Scroll View Navigation
To find an element in a long scrollable list:
- Fetch the tree and search for the target element
- If found, tap it -- done
- If not found, swipe up from the right edge to scroll down (use x =
screen_width - 30 to avoid tapping interactive elements)
- Re-fetch the tree and search again
- Detect end of list: if the tree content is identical after a scroll, you've reached the bottom
- Stop and report element not found if the bottom is reached without finding the target
Use the same pattern for horizontal scroll views, adjusting swipe direction accordingly.
Screenshots
Use simctl for screenshots -- more reliable than WDA's base64 approach:
xcrun simctl io <UDID> screenshot /tmp/screenshot.png
To get the booted simulator's UDID:
xcrun simctl list devices booted -j | jq -r '.devices | to_entries[].value[] | select(.state == "Booted")'
Tips
- Tree coordinates, not screenshot pixels -- screenshots may be at a different resolution than the tree's point-based coordinates.
- Vertical swipes: use the right edge x-coordinate (
screen_width - 30) to avoid accidentally tapping interactive elements in the center. Use center only when needed.
- Slow swipes on tappable items: swipe gestures on tappable items may register as a tap. Use
duration: 1000 (1 second) for more reliable swipes.

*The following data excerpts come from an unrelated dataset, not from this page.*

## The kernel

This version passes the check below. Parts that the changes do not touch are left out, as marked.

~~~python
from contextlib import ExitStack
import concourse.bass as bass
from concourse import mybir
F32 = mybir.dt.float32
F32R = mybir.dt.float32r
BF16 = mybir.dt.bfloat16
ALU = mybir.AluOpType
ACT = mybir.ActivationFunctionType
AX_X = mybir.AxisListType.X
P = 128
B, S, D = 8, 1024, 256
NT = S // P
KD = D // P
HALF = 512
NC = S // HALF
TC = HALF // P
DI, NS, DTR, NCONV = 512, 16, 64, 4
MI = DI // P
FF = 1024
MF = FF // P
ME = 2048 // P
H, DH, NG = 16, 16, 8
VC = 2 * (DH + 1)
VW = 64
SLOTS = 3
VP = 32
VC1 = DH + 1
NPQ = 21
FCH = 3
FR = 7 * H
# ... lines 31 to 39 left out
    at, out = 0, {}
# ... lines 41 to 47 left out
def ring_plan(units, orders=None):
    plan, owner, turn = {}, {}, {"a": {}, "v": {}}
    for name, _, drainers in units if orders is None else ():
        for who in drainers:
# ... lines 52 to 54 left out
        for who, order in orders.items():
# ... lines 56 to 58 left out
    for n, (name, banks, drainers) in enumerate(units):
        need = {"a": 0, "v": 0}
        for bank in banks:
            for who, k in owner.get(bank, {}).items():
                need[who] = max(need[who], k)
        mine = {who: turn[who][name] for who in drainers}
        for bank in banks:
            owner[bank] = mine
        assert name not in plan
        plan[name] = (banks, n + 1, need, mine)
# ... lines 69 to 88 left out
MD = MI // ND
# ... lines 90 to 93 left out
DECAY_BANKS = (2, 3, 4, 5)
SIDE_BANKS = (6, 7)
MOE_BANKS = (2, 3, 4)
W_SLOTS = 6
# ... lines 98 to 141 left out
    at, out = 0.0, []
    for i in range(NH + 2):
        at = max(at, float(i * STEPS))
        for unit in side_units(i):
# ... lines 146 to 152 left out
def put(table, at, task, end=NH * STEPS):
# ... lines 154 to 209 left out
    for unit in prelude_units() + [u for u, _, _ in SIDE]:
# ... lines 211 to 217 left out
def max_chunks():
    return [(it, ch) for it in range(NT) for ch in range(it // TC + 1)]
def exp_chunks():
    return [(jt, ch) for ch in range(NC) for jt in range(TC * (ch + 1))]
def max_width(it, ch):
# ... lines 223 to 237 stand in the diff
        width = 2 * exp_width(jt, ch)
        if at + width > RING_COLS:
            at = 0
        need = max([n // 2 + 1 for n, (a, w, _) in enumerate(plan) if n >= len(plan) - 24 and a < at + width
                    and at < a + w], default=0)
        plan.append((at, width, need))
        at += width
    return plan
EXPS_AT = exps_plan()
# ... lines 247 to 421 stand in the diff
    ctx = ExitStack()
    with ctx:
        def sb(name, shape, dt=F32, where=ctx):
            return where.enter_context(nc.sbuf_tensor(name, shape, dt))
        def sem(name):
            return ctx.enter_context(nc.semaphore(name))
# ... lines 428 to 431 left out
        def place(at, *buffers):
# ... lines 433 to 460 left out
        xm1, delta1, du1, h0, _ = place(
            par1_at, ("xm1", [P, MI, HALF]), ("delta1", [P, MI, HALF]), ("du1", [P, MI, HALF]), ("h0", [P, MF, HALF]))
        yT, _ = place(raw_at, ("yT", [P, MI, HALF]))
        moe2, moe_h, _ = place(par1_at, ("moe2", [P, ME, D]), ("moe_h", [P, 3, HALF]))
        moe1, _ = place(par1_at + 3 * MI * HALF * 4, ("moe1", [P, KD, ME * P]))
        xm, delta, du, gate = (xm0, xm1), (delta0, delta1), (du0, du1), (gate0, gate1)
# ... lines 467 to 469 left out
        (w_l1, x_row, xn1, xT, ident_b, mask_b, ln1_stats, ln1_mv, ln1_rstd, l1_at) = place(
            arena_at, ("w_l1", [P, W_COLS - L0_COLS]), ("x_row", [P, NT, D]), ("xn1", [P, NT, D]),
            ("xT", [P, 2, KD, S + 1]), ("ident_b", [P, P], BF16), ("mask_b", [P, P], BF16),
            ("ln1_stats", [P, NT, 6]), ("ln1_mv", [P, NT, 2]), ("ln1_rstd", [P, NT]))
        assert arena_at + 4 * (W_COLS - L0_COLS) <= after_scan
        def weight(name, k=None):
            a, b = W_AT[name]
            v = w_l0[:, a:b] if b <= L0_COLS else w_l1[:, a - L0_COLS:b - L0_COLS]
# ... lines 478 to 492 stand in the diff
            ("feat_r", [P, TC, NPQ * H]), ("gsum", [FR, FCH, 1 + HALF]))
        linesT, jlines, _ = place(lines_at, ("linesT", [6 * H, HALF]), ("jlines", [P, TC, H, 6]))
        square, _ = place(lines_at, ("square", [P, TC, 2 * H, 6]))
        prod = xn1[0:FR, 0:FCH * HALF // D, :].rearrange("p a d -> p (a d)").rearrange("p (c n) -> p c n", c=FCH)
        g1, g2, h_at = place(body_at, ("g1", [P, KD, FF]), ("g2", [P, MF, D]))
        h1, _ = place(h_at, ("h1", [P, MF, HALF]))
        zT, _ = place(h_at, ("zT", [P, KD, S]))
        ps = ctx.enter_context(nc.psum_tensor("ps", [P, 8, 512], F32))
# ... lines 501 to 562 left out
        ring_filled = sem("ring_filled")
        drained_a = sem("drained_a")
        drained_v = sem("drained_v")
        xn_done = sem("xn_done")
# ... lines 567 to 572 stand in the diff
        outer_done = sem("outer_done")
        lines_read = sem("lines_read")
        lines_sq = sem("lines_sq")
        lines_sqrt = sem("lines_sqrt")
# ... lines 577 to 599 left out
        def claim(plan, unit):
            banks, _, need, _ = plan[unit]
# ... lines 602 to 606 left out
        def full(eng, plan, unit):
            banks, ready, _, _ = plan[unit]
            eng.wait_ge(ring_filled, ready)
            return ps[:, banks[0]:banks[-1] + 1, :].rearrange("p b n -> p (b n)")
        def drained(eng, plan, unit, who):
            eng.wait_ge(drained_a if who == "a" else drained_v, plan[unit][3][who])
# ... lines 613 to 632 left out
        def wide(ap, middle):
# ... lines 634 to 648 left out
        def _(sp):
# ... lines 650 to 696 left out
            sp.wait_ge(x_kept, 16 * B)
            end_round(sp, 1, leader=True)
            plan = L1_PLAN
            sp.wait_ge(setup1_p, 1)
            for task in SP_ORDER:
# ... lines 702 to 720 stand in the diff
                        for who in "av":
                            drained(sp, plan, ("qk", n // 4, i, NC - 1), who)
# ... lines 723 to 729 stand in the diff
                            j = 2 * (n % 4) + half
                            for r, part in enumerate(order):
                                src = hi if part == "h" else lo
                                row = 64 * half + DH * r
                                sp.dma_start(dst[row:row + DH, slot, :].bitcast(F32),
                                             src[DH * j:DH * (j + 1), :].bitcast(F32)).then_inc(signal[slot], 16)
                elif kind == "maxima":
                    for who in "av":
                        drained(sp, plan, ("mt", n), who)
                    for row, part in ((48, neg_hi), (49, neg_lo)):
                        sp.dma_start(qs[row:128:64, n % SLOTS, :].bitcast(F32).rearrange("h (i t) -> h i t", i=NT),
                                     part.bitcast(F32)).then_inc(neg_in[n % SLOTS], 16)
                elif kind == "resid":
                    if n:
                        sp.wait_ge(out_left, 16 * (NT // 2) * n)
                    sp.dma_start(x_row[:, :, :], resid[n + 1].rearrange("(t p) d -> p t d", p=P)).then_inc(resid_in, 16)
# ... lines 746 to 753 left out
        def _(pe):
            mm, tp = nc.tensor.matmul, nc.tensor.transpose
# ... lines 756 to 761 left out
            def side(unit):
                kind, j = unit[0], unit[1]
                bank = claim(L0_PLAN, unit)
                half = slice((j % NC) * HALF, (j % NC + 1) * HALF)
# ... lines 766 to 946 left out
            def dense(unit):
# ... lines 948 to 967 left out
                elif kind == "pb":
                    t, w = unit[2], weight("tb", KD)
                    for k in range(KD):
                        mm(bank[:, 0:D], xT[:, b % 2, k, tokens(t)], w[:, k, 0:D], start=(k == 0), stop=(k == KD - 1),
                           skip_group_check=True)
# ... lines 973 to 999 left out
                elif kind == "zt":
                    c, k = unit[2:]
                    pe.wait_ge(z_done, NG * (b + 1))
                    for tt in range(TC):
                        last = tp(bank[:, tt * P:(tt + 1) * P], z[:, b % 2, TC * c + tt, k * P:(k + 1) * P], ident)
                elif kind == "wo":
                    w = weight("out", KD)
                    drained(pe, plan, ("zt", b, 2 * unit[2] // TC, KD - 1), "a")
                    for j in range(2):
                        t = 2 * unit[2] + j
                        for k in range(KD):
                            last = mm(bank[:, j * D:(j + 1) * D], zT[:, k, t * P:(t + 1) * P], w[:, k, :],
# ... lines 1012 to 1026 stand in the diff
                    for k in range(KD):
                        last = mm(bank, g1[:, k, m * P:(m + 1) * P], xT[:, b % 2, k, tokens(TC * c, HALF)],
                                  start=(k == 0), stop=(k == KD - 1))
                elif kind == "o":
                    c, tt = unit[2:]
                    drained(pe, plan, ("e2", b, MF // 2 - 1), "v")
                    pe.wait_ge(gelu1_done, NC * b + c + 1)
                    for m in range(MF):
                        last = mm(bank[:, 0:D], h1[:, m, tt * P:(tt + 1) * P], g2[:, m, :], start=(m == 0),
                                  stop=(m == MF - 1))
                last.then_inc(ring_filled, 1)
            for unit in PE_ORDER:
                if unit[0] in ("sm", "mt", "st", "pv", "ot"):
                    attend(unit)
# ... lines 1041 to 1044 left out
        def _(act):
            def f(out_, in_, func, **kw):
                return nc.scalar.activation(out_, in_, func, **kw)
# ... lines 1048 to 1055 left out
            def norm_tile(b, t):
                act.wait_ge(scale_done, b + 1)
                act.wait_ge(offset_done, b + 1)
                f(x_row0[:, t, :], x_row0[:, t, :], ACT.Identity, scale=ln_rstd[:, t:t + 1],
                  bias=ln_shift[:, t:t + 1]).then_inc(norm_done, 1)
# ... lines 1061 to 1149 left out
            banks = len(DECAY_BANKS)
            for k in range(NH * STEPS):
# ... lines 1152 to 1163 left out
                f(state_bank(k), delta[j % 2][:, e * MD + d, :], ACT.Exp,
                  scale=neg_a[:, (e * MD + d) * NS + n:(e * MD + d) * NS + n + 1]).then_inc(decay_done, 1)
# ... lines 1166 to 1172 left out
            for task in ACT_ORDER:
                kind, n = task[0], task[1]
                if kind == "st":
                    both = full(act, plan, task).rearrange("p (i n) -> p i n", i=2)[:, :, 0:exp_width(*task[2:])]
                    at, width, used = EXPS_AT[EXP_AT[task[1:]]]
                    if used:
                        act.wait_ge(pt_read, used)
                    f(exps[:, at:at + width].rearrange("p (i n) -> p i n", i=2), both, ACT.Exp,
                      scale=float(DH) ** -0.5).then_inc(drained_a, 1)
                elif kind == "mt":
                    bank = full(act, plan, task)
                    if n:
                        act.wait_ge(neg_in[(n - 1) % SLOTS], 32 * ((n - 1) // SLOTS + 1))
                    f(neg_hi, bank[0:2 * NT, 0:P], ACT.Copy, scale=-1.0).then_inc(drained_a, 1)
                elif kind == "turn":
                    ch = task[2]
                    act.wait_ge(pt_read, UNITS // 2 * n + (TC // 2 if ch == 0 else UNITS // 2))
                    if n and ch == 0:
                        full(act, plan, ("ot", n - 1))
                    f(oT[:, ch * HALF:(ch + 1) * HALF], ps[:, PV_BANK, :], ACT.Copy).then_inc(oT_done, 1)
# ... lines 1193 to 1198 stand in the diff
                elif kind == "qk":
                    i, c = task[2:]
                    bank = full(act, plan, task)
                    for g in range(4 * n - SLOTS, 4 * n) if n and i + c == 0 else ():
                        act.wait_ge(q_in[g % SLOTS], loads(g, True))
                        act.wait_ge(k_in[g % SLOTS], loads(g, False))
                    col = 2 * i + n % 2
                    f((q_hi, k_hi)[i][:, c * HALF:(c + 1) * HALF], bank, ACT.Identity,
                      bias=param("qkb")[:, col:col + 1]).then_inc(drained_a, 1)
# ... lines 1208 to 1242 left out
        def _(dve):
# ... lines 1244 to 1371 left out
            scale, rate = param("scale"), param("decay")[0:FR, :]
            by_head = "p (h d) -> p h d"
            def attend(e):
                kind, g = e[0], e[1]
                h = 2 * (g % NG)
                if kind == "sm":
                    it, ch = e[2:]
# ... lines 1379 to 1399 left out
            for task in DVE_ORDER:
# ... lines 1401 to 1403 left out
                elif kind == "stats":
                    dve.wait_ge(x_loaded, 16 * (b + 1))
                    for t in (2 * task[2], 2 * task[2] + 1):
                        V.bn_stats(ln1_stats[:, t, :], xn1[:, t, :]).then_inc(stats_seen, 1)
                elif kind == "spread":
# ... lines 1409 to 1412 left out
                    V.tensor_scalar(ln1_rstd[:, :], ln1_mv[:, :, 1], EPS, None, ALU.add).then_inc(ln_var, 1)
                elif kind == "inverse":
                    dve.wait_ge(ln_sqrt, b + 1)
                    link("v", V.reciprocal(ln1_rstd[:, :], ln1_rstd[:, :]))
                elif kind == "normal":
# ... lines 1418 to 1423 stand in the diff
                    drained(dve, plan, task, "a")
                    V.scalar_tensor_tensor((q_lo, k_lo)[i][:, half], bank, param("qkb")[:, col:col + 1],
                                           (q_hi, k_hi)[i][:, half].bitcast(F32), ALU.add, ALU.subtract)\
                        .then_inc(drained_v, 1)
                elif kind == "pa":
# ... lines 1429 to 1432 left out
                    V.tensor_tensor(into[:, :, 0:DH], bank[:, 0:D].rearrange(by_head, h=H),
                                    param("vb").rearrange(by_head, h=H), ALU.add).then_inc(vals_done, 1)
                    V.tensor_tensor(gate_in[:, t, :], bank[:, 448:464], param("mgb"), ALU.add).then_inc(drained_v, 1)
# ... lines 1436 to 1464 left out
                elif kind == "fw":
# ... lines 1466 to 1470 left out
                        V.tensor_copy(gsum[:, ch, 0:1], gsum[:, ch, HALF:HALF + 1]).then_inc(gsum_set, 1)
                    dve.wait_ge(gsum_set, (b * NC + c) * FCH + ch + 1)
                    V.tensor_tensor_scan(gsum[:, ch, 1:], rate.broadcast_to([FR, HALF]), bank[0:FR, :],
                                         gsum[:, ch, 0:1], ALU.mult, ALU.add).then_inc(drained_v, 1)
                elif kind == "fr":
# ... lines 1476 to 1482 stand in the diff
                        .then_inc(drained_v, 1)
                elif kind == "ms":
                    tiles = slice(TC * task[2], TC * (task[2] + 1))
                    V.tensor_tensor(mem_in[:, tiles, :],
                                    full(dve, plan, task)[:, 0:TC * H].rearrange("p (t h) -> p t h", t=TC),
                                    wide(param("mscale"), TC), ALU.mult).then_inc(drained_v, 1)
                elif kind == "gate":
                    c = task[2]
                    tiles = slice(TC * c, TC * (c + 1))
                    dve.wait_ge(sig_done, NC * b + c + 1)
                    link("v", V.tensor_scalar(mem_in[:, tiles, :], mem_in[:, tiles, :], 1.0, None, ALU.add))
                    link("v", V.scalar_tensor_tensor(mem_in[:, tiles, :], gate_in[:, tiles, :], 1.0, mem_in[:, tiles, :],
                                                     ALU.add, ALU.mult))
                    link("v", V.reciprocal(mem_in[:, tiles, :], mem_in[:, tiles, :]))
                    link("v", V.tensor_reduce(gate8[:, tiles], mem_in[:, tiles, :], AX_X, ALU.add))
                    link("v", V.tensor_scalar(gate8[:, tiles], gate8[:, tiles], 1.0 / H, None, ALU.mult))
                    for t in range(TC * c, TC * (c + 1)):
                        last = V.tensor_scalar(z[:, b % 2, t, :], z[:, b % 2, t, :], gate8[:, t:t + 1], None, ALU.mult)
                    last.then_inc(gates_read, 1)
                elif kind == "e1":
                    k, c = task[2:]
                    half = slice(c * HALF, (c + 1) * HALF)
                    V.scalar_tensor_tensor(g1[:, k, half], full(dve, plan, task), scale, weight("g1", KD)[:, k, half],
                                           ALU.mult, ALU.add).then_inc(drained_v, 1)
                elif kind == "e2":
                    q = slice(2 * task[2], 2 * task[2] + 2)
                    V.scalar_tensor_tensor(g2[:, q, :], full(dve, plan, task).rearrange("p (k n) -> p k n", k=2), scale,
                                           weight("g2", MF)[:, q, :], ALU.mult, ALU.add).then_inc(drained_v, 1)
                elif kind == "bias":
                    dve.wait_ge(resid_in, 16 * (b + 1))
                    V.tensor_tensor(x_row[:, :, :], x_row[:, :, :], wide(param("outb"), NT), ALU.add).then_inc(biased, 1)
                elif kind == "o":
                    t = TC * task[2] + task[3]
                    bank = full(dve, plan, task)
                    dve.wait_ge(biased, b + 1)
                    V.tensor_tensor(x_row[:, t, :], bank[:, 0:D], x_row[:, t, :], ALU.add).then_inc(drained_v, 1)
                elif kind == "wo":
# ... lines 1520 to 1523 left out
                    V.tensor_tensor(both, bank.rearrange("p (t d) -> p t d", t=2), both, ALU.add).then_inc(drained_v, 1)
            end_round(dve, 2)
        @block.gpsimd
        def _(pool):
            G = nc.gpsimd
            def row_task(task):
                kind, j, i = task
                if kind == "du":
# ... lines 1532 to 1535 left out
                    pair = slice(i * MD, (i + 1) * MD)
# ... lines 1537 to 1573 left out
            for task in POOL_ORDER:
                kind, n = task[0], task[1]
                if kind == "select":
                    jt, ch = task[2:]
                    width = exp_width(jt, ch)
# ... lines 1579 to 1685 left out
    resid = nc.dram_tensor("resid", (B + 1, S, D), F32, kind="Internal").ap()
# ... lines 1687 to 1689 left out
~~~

- WDA startup time: ~60s the first time. Subsequent starts are faster with cached DerivedData.
- Reconnecting: if WDA disconnects, run
wda-start.rb again -- it will reconnect.
- Tab bar: look for elements with type containing
TabBar in the tree. Its children are the individual tabs.
Common Failures and Recovery
WDA Session Expiry
WDA sessions can expire after inactivity. If action requests return HTTP 4xx errors, re-create the session:
curl -s -X POST http://localhost:8100/session \
-H 'Content-Type: application/json' \
-d '{"capabilities":{"alwaysMatch":{}}}' | jq .
Stale Element Coordinates
After animations or screen transitions, previously fetched coordinates may be wrong. Always re-fetch the tree and recompute coordinates before tapping after any navigation action.
System Alert Interception
System alerts (location permissions, notification permissions, tracking prompts) can block interactions with the app. Before retrying a failed tap:
- Fetch the tree and look for elements of type
Alert or Sheet
- If found, look for a dismiss button ("Allow", "Don't Allow", "OK", "Cancel") and tap it
- Then retry the original action
App Crash Detection
If actions consistently fail or the tree looks unexpected, the app may have crashed. Check and re-launch:
xcrun simctl list devices booted
xcrun simctl launch <UDID> <APP_BUNDLE_ID>
After re-launching, create a new WDA session before continuing.